Amazon has now come out swinging.  As is tradition with such campaigns, it is not attacking the premise of the bill. It’s hitting consumers in an emotional spot, with the message that — given all these concerns about inflation, and supply chains, and the pandemic — now would be a terrible time to lose Amazon Prime’s free shipping! Don’t Break Our Prime!

What are the particulars of this argument? Please read up on it. Here’s a position piece from Project Disco (?) which attempts to explain why Amazon NEEDS its anti-competitive behavior in order to provide two-day shipping.  And here’s a Wired piece that does a good job of debunking that press release. 

It should be clear that this isn’t about two-day shipping.  Rather, Amazon is hoping the popularity of Prime gives it enough clout to beat back, or at least delay, reasonable efforts at reform.
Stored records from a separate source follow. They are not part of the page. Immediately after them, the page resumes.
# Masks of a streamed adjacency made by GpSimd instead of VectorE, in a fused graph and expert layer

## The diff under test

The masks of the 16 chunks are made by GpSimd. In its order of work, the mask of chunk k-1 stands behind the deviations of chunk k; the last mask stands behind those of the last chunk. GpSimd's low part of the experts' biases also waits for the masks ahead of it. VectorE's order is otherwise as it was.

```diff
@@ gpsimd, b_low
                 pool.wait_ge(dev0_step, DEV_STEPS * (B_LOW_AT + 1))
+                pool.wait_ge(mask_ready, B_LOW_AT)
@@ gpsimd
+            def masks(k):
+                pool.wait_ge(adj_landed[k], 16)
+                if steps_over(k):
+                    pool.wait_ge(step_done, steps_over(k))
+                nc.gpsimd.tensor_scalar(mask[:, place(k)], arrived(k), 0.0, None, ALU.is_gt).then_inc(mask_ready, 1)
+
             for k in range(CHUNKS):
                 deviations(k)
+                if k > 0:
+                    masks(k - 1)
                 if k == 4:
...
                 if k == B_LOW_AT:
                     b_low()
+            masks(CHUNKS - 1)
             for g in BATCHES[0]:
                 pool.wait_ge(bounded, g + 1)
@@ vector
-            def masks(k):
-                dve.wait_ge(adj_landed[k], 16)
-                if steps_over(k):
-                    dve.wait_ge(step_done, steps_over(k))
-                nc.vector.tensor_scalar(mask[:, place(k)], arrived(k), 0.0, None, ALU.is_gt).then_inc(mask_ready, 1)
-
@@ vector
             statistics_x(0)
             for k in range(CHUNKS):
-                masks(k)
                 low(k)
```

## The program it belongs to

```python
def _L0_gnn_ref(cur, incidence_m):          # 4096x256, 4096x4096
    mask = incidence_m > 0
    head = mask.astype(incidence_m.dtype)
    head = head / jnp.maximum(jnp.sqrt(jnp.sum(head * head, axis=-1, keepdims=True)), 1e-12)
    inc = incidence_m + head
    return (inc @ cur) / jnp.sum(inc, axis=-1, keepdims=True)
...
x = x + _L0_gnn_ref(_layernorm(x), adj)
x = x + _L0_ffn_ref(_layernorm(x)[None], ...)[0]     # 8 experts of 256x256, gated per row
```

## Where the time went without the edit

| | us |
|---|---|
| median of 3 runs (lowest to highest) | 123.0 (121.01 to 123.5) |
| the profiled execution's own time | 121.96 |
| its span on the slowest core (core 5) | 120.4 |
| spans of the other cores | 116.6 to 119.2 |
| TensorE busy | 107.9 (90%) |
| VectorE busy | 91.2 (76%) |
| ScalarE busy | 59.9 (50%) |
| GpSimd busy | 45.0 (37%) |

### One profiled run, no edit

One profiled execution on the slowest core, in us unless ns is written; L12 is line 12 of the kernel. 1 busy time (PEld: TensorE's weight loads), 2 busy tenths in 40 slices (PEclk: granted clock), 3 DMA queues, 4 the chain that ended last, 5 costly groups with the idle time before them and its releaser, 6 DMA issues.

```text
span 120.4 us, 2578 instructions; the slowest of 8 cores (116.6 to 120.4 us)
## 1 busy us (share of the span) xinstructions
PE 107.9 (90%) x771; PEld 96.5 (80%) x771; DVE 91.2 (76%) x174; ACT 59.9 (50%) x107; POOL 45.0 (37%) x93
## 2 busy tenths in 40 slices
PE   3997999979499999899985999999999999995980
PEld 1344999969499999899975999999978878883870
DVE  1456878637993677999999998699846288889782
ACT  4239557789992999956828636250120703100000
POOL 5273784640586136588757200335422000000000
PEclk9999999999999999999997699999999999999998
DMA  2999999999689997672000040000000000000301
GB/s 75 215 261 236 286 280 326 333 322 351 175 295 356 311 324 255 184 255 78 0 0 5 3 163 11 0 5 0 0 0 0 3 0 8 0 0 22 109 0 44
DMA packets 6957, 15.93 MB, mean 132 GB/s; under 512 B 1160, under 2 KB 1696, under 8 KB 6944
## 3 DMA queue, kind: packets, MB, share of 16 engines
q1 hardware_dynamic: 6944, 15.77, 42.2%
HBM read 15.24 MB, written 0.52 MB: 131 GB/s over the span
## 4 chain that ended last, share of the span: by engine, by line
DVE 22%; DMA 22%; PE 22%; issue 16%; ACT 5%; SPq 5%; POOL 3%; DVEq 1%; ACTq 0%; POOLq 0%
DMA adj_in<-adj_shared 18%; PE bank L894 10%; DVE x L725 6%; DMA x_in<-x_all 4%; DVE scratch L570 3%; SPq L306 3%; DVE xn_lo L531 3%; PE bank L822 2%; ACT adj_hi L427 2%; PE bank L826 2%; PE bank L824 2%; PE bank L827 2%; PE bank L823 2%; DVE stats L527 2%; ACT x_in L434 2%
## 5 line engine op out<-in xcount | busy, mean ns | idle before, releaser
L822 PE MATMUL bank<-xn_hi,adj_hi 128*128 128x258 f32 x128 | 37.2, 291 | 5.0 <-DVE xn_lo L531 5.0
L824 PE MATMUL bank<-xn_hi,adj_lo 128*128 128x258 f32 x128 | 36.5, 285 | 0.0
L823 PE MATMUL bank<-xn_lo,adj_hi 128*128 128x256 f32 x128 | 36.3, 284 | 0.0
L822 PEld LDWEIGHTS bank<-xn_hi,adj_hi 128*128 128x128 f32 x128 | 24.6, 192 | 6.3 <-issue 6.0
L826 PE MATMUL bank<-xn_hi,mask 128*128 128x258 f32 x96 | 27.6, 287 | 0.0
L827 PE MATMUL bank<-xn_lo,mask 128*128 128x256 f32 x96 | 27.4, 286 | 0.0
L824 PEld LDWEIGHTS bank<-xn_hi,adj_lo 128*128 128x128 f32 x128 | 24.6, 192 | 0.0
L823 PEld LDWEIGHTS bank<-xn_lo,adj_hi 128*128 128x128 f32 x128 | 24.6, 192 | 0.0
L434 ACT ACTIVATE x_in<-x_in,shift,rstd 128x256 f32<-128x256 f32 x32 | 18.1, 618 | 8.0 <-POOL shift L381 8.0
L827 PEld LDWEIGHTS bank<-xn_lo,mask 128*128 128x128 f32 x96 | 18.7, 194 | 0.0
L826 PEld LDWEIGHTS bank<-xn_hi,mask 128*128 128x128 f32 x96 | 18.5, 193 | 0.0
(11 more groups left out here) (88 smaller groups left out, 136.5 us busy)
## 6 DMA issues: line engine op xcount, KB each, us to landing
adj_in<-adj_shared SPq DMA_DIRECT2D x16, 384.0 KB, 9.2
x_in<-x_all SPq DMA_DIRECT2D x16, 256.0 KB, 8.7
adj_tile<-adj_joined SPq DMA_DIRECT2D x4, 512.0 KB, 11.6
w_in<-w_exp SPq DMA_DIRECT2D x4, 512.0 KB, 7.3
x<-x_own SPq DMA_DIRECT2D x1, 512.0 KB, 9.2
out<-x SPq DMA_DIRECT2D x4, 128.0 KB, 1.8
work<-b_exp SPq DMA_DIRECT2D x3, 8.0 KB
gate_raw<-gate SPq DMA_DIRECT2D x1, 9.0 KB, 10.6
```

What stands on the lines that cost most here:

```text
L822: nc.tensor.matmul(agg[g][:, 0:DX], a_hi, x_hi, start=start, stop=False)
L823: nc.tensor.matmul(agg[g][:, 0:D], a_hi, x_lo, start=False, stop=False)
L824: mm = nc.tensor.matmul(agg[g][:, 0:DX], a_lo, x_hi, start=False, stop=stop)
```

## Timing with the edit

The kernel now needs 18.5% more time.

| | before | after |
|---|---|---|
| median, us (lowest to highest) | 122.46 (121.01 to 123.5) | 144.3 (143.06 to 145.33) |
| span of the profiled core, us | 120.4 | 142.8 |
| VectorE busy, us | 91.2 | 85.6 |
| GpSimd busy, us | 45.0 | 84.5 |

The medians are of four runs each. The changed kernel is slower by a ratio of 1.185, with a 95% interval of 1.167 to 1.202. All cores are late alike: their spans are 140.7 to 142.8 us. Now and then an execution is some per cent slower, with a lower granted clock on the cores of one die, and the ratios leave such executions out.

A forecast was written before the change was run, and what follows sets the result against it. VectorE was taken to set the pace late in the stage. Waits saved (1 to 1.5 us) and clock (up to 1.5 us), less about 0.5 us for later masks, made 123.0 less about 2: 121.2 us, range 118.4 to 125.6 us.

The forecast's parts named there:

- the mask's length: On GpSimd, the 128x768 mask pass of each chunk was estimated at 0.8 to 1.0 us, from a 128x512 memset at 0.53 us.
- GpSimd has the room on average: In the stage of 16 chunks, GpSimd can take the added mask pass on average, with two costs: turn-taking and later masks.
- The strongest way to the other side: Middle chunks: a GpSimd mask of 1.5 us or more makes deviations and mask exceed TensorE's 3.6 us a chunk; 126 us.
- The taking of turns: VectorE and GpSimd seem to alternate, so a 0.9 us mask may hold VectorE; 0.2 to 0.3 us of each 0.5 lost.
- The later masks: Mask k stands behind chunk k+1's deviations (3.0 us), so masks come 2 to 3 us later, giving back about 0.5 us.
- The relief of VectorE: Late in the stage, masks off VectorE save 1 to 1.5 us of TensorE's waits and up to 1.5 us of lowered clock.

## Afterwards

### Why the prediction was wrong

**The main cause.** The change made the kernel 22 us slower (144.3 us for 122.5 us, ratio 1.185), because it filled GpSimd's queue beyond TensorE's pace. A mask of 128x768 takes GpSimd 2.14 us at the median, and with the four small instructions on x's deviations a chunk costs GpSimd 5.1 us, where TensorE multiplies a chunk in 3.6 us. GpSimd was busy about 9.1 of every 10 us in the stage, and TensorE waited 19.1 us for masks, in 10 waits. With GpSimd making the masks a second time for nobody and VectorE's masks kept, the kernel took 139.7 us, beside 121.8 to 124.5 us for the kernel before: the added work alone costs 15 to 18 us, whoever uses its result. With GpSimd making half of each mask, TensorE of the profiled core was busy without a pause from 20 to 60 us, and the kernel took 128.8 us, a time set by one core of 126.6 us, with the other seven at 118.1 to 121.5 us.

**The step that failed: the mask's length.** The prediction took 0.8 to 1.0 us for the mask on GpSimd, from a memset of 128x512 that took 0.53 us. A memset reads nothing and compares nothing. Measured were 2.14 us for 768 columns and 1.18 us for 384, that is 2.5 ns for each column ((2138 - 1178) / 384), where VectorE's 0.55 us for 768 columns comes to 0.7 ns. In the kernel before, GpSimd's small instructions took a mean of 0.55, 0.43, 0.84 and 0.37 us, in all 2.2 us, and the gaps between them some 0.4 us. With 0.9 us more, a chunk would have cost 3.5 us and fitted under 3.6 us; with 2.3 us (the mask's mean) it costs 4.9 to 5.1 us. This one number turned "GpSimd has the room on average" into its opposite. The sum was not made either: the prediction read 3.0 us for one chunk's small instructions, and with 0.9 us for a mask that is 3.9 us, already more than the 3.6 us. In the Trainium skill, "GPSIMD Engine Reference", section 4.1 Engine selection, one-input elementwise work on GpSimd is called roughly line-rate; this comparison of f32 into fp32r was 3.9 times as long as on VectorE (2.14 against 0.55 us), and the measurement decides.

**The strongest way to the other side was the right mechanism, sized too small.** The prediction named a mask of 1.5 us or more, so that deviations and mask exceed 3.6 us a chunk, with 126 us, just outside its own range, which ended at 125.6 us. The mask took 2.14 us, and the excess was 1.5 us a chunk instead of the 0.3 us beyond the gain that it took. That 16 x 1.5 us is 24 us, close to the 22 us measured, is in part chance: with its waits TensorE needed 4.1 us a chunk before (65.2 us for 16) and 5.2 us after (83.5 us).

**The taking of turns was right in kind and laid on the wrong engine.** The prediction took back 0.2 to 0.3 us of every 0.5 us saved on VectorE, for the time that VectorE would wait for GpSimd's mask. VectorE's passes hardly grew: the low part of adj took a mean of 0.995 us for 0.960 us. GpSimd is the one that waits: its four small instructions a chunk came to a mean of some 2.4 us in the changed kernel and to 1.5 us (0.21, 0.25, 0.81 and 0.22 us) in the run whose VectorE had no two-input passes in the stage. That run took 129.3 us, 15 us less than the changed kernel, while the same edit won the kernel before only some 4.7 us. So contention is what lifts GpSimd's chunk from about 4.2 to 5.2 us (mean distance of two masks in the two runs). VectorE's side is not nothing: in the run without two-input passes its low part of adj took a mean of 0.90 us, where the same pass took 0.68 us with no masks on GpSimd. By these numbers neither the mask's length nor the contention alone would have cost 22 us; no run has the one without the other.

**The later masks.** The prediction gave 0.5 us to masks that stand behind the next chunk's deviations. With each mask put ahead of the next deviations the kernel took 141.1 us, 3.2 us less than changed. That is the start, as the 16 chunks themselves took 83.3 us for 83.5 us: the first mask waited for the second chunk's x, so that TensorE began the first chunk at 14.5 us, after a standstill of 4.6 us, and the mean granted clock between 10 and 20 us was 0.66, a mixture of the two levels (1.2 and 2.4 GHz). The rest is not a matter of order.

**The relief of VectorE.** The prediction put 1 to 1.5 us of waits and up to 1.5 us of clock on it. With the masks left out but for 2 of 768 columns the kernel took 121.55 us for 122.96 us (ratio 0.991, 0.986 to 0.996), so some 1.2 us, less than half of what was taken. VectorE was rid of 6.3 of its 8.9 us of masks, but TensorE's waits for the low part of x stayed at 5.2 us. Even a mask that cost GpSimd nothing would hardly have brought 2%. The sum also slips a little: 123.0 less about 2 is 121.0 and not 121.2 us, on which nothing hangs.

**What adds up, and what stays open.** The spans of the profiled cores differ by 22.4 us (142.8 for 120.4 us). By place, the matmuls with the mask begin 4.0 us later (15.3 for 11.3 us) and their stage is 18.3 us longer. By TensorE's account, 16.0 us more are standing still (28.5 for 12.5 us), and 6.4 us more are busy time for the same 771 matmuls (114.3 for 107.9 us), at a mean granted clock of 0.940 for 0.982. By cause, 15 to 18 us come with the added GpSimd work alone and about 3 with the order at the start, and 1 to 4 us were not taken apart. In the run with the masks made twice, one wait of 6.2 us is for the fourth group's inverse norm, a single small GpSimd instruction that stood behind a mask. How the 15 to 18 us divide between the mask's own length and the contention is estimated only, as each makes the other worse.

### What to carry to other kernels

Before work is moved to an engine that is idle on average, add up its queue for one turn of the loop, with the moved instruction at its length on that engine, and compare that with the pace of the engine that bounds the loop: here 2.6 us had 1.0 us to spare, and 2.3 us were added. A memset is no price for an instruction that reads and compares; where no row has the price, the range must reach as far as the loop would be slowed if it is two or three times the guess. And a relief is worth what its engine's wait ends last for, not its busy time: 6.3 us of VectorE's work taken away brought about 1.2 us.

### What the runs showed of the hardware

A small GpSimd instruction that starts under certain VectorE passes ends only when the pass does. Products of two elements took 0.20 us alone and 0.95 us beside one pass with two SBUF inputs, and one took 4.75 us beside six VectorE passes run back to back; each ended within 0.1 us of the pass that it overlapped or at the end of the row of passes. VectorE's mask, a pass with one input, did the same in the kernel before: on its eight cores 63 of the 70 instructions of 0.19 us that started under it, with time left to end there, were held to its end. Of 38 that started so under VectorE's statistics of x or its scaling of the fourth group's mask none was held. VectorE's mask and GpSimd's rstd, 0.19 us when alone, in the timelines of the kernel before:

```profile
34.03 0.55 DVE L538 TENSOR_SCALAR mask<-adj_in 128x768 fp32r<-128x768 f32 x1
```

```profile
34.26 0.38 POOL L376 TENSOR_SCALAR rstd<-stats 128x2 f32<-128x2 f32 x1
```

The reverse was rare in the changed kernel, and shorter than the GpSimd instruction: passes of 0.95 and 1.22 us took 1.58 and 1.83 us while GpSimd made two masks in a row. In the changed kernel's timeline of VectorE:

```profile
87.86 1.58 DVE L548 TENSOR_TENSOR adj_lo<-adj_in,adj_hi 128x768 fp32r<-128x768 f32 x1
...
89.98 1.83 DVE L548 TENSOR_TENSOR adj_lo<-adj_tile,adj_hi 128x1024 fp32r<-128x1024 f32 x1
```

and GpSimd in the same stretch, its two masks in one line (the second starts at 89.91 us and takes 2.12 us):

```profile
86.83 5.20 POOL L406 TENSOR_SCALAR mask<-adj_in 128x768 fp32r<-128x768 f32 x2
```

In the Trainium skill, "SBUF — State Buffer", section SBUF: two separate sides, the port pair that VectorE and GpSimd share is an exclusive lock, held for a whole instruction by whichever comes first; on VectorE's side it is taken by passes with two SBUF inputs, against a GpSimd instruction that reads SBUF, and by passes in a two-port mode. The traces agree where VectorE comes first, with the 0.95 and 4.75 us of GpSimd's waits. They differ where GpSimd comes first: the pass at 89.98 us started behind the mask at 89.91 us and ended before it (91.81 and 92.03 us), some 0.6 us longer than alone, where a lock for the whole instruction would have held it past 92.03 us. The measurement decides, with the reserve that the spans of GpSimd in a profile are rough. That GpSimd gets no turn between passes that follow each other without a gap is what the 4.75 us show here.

This is just the tip of the spear, however.  Tech industry lobbyists are using this “Don’t Break Our Tech” model to defend the status quo in the face of various reform efforts. Google serves up the most self-serving links, rather than the best links, it has engaged in ad bid-rigging, its business has been called the biggest data breach of all time, but if Congress messes with that, maps won’t work!  Your privacy will be violated. Also, China will become more powerful!

These are emotionally compelling arguments; they just might work.  But as you begin to see all these “Don’t Break Our …” messages, please keep something in mind.  Silicon Valley invented the phrase “move fast and break things.” So it’s deeply ironic that Big Tech firms are suddenly afraid of trying new things that might break something.

The techlash is real.  Human beings are realizing that for all the great gifts tech has given us, there are serious costs. The pendulum has swung too far. Big Tech companies aren’t the only source of trouble, but they are a good place to start. Tech companies are so large they don’t really have to answer to anyone right now.  Facebook paid a $5 billion fine for ignoring a consent decree with the Federal Trade Commission and…didn’t really change anything. It’s time to draw some boundaries around the monoliths.  As Harvard’s Francella Ochillo said to me in my recent docu-podcast, Defending Democracy from Big Tech, while we keep arguing about the details, these firms are making billions of dollars.  We want techland to be free for competition. To do that, we’re going to have to break (up) a few things.  So what? We’re on iPhone 13. The beta version of tech reform might not be perfect. That’s shouldn’t stop us. The cost of inaction is far too high. I’m here for v2.0, and 3.0 and … 13 pro! You should be, too.

*Free shipping isn’t free, of course.  Prime costs money!  The cost is built into the products you buy.  As with Uber, the price is being (temporarily) subsidized by investment money, which is another way of saying it’s a Ponzi scheme. Also, Amazon drivers live awful lives because of Prime.  There’s all that cardboard. “Free” is never free.